Erdoğan, Tunus'ta da yeni hükümetin halkın talepleri doğrultusunda demokratik reformları hayata geçireceğini, en geniş siyasi katılım ve temsil sağlayacağını, etkili bir kalkınma planını hayata geçireceğini ümit ettiklerini, Türkiye'nin bu kritik süreçte Tunus ve Tunus halkının yanında olacağını bildirdi.
MISIR'DA ANINDA YANKI BULDU
Göstericiler, yaptıkları açıklamalarda, ABD'den ve İngiltere'den de Başbakan Erdoğan'ınki gibi, halkı ön plana çıkaran açıklamalar beklediklerini söyledi.
Muhalif Veft Partisi üyesi olduğunu söyleyen Hüseyin Muhammed Emara, "Erdoğan'ın açıklamasını televizyonda gördük. Bize moral verdi. Başından beri ABD ve İsrail hükümetten yana tavır takınırken, Türkiye hem tarafsız hem de insani durumu ön plana çıkaran ve bizleri düşünen bir açıklama yaptı. Eğer Mısır hükümeti, bizim isteklerimizi dinlerse ülke istikrara kavuşur. Biz şiddeti sevmiyoruz" dedi.

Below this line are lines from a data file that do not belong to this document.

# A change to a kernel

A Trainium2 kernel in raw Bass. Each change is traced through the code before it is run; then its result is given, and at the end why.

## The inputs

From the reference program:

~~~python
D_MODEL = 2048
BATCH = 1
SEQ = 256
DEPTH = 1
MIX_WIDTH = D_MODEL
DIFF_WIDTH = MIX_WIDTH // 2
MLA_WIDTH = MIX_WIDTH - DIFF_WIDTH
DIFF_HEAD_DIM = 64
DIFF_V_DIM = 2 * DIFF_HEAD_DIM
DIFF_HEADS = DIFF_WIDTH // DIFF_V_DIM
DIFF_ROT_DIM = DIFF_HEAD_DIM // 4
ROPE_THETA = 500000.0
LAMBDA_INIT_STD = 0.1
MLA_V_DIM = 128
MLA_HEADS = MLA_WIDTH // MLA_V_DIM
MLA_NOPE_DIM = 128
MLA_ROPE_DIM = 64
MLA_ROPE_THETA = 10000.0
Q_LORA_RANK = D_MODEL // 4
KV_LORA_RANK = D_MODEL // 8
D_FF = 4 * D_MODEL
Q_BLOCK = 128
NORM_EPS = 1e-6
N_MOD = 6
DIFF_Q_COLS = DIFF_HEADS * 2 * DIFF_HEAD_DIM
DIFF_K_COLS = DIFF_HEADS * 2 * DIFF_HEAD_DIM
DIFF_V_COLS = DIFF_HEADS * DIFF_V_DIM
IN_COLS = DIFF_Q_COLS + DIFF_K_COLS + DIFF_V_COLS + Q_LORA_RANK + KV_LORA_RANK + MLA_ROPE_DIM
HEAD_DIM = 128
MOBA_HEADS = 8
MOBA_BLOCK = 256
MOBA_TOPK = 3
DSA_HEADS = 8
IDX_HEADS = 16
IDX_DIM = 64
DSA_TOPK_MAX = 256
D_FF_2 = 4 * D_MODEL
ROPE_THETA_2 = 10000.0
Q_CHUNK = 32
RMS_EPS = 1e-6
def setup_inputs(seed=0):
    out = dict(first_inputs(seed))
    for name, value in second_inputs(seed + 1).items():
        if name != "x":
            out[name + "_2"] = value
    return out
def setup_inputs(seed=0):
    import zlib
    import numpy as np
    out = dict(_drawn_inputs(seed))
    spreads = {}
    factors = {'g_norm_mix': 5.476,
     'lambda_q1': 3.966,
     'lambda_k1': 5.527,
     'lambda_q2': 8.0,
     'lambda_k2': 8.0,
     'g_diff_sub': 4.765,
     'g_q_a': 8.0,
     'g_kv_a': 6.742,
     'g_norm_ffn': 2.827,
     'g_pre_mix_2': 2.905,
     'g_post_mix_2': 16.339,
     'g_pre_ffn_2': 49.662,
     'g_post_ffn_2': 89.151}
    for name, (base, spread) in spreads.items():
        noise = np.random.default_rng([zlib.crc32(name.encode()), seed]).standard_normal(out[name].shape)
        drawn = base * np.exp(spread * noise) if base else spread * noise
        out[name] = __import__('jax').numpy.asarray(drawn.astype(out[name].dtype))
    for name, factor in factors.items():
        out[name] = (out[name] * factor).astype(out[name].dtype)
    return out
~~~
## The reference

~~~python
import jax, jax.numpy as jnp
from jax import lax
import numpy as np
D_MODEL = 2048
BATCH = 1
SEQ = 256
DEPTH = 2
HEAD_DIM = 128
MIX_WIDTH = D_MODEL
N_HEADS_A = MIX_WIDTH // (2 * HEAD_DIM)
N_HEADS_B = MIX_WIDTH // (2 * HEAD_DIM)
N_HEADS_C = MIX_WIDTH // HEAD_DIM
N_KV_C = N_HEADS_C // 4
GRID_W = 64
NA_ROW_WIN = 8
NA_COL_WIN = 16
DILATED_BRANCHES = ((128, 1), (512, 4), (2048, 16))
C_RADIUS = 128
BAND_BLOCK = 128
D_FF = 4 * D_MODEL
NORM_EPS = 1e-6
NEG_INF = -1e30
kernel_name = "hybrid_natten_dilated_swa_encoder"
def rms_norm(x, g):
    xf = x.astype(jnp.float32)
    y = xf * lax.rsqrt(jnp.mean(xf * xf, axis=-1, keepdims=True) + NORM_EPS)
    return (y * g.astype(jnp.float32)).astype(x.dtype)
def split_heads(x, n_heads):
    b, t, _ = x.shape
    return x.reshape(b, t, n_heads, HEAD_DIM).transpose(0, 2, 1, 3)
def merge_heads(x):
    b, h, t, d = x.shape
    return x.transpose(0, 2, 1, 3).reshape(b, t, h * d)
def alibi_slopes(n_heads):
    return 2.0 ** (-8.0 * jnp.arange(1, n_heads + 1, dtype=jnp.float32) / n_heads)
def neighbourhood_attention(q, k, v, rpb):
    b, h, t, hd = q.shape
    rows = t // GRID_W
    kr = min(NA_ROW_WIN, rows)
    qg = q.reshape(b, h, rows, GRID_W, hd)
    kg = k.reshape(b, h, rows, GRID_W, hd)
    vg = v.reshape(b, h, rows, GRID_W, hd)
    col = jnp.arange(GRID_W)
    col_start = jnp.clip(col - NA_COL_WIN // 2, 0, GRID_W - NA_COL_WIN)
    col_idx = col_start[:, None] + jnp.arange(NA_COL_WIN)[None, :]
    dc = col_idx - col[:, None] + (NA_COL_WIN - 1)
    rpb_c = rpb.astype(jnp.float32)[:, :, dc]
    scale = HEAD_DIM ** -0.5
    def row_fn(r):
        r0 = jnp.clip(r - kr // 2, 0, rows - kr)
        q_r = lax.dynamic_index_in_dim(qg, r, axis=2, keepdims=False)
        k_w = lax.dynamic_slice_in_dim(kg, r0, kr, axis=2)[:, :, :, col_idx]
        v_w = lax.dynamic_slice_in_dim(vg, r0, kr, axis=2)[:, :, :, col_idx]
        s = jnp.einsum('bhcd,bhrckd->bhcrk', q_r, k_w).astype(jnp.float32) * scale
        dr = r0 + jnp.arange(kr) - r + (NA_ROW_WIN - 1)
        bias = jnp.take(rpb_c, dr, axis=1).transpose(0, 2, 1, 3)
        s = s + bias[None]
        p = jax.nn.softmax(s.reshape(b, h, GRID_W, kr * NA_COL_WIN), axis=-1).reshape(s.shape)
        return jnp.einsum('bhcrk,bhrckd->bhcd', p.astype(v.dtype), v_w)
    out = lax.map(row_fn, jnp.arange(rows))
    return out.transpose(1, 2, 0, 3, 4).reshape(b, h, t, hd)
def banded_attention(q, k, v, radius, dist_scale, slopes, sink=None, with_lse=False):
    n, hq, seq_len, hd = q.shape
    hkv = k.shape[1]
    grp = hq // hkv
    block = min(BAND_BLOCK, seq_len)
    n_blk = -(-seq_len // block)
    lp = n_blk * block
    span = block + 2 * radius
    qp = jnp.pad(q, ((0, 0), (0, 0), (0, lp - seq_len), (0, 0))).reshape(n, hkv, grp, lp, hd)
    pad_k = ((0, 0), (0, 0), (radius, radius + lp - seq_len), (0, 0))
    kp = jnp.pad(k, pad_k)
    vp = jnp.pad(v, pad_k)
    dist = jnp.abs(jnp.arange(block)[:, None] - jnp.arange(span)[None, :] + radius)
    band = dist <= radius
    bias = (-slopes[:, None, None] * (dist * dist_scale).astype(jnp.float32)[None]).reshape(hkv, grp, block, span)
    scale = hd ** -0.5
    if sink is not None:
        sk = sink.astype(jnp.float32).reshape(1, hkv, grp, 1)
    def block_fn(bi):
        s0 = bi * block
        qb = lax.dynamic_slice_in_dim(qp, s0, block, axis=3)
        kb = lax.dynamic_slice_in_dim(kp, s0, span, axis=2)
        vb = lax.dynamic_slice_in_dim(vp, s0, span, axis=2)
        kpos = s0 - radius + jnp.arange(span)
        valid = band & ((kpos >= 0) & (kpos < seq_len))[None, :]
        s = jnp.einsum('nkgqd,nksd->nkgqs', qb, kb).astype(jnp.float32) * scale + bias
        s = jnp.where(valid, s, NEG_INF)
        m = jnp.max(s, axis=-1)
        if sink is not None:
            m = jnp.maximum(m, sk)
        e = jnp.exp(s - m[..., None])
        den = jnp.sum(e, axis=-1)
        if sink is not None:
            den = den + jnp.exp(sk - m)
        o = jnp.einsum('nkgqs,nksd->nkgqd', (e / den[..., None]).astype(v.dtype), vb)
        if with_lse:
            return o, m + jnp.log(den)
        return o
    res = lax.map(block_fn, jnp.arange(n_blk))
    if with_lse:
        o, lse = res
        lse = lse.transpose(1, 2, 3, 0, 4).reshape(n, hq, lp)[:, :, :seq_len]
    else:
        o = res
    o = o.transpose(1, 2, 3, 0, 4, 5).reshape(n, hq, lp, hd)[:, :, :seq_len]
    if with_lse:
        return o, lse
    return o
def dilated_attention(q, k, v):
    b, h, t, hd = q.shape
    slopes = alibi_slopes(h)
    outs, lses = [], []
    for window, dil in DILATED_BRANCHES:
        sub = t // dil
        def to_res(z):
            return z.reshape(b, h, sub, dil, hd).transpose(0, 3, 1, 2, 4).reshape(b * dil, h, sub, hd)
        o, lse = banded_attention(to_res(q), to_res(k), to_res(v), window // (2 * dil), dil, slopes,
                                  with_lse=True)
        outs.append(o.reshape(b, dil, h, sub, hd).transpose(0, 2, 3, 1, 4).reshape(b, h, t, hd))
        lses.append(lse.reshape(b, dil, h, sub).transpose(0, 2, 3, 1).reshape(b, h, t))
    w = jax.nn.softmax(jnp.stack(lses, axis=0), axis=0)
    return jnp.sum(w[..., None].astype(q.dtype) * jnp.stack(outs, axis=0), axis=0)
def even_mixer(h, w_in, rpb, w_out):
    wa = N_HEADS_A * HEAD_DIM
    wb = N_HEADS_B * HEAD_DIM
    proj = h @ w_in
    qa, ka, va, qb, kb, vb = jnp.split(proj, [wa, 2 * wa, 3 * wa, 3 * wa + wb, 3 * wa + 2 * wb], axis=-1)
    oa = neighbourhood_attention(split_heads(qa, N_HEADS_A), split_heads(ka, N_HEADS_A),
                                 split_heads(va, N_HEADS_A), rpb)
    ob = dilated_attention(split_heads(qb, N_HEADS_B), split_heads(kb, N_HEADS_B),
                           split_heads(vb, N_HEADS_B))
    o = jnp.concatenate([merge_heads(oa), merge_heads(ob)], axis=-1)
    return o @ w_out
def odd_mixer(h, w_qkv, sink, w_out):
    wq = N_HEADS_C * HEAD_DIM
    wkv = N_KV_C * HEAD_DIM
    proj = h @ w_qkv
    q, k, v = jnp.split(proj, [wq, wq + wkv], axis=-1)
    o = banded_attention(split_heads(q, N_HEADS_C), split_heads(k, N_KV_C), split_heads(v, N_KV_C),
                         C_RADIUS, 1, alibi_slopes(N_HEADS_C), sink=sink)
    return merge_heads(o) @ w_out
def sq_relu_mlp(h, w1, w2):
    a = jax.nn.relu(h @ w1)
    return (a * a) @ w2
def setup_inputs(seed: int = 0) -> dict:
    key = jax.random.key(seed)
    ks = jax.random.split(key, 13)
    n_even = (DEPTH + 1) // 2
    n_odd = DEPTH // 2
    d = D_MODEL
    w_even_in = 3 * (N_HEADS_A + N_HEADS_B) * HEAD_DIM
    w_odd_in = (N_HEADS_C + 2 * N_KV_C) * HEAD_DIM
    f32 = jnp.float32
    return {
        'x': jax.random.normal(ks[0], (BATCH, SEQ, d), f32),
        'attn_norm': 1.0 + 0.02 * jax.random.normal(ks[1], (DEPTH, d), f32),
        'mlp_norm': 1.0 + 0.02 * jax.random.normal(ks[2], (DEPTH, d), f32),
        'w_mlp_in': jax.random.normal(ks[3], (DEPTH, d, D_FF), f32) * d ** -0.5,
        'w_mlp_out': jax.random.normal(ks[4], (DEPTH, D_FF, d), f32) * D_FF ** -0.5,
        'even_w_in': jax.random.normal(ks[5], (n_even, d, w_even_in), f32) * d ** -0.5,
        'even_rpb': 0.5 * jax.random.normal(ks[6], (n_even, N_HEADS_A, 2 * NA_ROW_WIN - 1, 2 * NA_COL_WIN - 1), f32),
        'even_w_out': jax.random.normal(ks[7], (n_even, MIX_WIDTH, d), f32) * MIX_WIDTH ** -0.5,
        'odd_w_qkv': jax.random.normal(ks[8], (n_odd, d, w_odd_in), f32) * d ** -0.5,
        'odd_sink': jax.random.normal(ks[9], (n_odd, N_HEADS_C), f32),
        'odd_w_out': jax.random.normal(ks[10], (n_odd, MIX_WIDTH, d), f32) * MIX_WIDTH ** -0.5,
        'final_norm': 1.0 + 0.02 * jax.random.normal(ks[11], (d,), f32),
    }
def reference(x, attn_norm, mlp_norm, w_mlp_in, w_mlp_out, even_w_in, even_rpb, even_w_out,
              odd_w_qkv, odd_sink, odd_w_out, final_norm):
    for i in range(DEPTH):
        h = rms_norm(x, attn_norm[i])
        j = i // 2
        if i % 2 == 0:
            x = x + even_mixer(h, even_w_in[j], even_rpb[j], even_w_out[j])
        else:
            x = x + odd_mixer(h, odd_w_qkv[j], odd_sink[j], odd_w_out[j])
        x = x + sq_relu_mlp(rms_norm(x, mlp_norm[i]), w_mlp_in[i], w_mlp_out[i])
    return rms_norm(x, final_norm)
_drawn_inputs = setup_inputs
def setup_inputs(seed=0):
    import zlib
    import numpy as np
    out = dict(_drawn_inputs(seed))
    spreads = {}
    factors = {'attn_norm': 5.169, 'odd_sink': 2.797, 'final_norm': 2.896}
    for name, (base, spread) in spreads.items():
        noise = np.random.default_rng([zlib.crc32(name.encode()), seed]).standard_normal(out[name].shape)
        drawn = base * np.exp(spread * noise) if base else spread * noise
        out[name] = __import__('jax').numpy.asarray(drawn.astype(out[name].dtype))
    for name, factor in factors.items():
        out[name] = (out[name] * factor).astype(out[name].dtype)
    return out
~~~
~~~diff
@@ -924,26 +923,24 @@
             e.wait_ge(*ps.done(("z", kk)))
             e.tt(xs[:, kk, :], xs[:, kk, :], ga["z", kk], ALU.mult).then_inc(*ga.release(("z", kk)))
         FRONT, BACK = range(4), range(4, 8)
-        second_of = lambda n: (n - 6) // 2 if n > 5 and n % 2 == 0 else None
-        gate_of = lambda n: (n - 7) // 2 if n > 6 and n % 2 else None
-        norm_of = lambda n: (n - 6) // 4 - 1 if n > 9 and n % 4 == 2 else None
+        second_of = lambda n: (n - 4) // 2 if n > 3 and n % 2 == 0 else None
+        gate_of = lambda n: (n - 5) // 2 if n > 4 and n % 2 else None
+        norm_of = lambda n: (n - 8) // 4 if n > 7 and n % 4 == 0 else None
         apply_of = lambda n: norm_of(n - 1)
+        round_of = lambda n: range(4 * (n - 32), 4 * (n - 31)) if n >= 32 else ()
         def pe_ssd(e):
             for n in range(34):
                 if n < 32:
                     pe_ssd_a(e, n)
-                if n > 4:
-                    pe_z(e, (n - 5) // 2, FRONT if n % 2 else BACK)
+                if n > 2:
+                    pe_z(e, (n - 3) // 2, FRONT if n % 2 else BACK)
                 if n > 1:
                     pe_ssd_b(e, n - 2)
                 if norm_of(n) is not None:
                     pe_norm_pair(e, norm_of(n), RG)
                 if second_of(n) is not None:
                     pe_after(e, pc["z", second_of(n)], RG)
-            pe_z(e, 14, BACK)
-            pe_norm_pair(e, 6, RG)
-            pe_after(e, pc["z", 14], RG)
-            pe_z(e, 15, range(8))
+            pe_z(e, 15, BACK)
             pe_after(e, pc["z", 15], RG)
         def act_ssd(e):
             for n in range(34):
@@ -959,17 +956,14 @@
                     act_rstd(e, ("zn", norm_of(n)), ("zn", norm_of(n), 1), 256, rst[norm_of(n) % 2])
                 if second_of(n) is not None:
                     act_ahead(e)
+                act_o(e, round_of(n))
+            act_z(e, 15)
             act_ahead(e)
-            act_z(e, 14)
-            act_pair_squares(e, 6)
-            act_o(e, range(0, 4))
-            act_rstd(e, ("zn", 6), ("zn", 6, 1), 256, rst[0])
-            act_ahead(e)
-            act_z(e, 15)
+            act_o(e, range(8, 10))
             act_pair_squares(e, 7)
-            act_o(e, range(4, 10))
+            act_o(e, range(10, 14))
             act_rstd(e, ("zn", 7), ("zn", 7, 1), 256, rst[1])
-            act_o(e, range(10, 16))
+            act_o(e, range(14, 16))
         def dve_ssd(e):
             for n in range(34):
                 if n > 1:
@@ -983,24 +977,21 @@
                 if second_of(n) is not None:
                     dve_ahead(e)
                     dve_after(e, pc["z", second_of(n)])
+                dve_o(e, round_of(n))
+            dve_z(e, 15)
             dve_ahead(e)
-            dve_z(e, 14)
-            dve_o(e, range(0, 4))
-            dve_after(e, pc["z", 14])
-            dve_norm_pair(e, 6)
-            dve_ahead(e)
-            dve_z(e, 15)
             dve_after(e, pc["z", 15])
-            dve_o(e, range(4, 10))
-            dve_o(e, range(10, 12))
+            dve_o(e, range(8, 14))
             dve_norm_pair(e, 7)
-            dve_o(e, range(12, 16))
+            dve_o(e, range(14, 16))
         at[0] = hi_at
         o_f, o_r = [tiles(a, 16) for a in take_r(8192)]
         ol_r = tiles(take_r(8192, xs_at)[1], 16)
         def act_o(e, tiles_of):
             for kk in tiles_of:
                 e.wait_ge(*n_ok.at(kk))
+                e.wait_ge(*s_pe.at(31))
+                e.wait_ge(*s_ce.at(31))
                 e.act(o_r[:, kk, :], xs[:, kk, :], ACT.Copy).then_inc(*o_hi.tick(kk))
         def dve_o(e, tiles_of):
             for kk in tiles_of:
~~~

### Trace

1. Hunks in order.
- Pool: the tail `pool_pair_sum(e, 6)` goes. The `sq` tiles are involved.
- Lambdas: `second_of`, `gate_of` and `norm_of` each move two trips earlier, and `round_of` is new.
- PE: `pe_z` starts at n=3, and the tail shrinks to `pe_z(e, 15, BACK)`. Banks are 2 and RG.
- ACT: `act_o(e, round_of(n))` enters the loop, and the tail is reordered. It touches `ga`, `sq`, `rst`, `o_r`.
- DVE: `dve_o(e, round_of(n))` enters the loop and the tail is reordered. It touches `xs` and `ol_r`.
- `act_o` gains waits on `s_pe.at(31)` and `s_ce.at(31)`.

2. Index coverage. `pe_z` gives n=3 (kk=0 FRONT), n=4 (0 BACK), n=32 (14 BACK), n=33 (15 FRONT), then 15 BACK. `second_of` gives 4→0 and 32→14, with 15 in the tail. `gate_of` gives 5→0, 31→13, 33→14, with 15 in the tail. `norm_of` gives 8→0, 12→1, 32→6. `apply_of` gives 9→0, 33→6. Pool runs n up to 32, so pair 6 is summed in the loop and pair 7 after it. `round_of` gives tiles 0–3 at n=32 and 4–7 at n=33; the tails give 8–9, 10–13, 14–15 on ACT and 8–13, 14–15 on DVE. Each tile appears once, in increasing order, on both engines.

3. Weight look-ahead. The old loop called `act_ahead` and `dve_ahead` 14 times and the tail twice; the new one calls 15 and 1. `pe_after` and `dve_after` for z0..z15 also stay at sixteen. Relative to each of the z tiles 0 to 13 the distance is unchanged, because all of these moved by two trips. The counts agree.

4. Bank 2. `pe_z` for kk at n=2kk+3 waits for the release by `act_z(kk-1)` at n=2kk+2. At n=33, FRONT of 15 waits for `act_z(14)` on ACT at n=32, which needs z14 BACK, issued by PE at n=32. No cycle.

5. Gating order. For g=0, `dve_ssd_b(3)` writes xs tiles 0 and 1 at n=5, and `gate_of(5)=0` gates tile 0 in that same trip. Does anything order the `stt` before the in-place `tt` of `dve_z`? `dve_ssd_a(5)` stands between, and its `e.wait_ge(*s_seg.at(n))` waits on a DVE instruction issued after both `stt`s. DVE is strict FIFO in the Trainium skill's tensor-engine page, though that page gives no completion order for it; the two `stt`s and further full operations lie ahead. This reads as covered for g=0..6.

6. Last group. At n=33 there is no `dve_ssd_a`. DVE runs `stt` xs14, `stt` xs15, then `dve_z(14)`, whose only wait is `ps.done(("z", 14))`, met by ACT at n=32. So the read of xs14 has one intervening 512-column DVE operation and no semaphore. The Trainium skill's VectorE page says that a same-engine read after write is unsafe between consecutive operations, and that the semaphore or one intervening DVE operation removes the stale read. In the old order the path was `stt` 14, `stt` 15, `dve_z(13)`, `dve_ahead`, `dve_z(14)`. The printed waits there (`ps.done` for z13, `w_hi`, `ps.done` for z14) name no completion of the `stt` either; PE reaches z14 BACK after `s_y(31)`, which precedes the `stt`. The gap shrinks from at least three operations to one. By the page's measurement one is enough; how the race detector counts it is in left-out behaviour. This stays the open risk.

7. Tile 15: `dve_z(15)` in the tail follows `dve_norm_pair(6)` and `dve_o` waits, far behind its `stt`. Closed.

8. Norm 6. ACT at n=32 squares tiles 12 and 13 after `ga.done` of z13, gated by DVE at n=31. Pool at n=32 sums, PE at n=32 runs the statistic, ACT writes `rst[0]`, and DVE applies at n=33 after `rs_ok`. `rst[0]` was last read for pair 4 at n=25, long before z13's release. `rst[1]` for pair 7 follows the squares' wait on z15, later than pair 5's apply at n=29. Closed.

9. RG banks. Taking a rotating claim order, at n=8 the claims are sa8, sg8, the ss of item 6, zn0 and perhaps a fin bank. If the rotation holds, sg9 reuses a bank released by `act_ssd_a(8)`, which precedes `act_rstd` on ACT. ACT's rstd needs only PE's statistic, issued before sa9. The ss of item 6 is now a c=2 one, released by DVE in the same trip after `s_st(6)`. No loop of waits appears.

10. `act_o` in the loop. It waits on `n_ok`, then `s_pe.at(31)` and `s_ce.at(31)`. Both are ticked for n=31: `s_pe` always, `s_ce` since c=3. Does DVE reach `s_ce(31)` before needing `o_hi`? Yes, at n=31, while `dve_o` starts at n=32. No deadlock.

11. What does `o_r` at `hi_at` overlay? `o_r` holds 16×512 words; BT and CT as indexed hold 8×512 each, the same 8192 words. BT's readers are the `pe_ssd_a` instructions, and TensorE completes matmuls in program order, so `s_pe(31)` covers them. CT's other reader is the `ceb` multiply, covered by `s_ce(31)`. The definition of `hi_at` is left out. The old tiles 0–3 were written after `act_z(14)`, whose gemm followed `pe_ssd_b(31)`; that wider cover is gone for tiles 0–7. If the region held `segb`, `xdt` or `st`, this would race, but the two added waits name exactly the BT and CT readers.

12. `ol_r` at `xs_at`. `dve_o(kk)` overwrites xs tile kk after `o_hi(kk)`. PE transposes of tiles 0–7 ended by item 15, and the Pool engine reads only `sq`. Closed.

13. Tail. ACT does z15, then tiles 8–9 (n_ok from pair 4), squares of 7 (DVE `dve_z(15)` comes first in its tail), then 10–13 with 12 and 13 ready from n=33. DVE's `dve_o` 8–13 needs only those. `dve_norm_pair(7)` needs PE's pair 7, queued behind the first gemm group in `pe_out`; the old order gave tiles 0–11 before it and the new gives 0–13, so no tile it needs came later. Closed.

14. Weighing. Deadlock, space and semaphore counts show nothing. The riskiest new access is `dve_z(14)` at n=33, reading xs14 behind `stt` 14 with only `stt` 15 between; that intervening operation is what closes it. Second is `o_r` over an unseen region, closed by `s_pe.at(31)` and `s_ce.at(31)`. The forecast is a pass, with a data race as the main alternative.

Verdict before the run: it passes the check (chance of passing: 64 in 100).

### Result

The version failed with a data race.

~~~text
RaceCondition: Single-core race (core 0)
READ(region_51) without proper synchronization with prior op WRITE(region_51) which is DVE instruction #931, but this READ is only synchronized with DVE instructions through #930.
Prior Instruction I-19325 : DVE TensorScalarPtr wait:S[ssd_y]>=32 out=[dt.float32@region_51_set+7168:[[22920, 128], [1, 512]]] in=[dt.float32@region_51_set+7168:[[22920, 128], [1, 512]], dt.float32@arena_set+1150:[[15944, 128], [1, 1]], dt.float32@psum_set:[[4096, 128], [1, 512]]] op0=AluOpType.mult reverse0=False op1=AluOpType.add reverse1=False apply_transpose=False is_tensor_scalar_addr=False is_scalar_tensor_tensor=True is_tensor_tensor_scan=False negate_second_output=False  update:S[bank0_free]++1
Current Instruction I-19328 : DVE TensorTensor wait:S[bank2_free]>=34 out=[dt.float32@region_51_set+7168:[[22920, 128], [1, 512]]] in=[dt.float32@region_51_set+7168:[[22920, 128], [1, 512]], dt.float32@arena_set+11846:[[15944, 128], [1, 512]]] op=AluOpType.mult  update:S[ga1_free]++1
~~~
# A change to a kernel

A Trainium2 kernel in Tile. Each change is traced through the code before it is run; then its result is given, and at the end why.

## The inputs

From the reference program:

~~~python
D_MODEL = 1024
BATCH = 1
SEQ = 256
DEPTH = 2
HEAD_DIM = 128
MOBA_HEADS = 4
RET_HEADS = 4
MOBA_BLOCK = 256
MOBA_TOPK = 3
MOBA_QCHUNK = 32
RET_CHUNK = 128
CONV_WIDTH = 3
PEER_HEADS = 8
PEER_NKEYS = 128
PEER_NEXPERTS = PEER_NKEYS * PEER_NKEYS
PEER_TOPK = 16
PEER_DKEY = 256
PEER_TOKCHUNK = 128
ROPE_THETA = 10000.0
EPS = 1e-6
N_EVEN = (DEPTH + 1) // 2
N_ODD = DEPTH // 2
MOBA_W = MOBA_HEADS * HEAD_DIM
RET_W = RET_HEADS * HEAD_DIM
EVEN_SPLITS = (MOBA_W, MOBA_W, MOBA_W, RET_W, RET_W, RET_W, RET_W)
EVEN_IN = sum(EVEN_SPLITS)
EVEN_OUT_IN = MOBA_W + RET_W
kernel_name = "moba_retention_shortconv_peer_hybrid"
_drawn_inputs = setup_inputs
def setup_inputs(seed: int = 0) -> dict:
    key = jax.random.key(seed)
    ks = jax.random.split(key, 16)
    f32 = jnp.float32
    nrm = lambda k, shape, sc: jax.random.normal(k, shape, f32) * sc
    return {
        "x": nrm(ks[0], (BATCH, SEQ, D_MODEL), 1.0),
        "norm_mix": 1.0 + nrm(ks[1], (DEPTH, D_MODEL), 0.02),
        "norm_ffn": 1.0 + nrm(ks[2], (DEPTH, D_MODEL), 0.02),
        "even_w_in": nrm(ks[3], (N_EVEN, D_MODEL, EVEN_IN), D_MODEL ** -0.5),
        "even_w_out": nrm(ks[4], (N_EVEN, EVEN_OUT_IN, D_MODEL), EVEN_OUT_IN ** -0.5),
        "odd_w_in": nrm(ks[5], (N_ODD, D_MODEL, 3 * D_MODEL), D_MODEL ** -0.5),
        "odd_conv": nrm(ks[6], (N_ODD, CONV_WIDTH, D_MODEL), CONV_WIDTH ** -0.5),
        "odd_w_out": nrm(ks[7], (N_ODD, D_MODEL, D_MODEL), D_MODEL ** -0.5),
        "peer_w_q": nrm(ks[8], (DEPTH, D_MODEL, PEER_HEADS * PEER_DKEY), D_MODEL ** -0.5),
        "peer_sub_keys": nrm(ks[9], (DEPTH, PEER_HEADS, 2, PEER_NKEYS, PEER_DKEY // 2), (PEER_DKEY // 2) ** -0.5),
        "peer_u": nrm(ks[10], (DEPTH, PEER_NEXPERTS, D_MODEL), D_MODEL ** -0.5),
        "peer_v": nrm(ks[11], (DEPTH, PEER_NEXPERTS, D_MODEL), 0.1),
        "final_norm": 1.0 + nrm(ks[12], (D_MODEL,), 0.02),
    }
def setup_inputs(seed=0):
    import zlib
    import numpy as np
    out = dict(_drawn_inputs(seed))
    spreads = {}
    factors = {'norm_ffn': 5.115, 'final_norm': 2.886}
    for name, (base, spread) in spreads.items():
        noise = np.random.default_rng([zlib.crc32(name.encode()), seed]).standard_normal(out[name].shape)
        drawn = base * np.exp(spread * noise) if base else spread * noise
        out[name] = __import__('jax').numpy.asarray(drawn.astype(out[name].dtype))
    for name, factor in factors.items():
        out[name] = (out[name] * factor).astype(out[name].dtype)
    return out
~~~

TAHRİR MEYDANI'NDA ERDOĞAN SLOGANI
Bazı göstericiler Başbakan Erdoğan lehine sloganlar atarak, "İsrail Başbakanı Binyamin Netanyahu'nun bugün Mısır hükümetiyle ilgili açıklamasından sonra Erdoğan'ın açıklaması, hem bizi mutlu etti hem de bir lidere yakışır şekildeydi" dediler.
EL CEZİRE KANALI KONUŞMAYI CANLI YAYINLIYOR
Erdoğan'ın Mısır'daki gelişmeleri de değerlendirdiği ve Devlet Başkanı Hüsnü Mübarek'e reform çağrısında bulunduğu konuşma, başından itibaren Arapça simültane çeviri ile ekrana taşındı.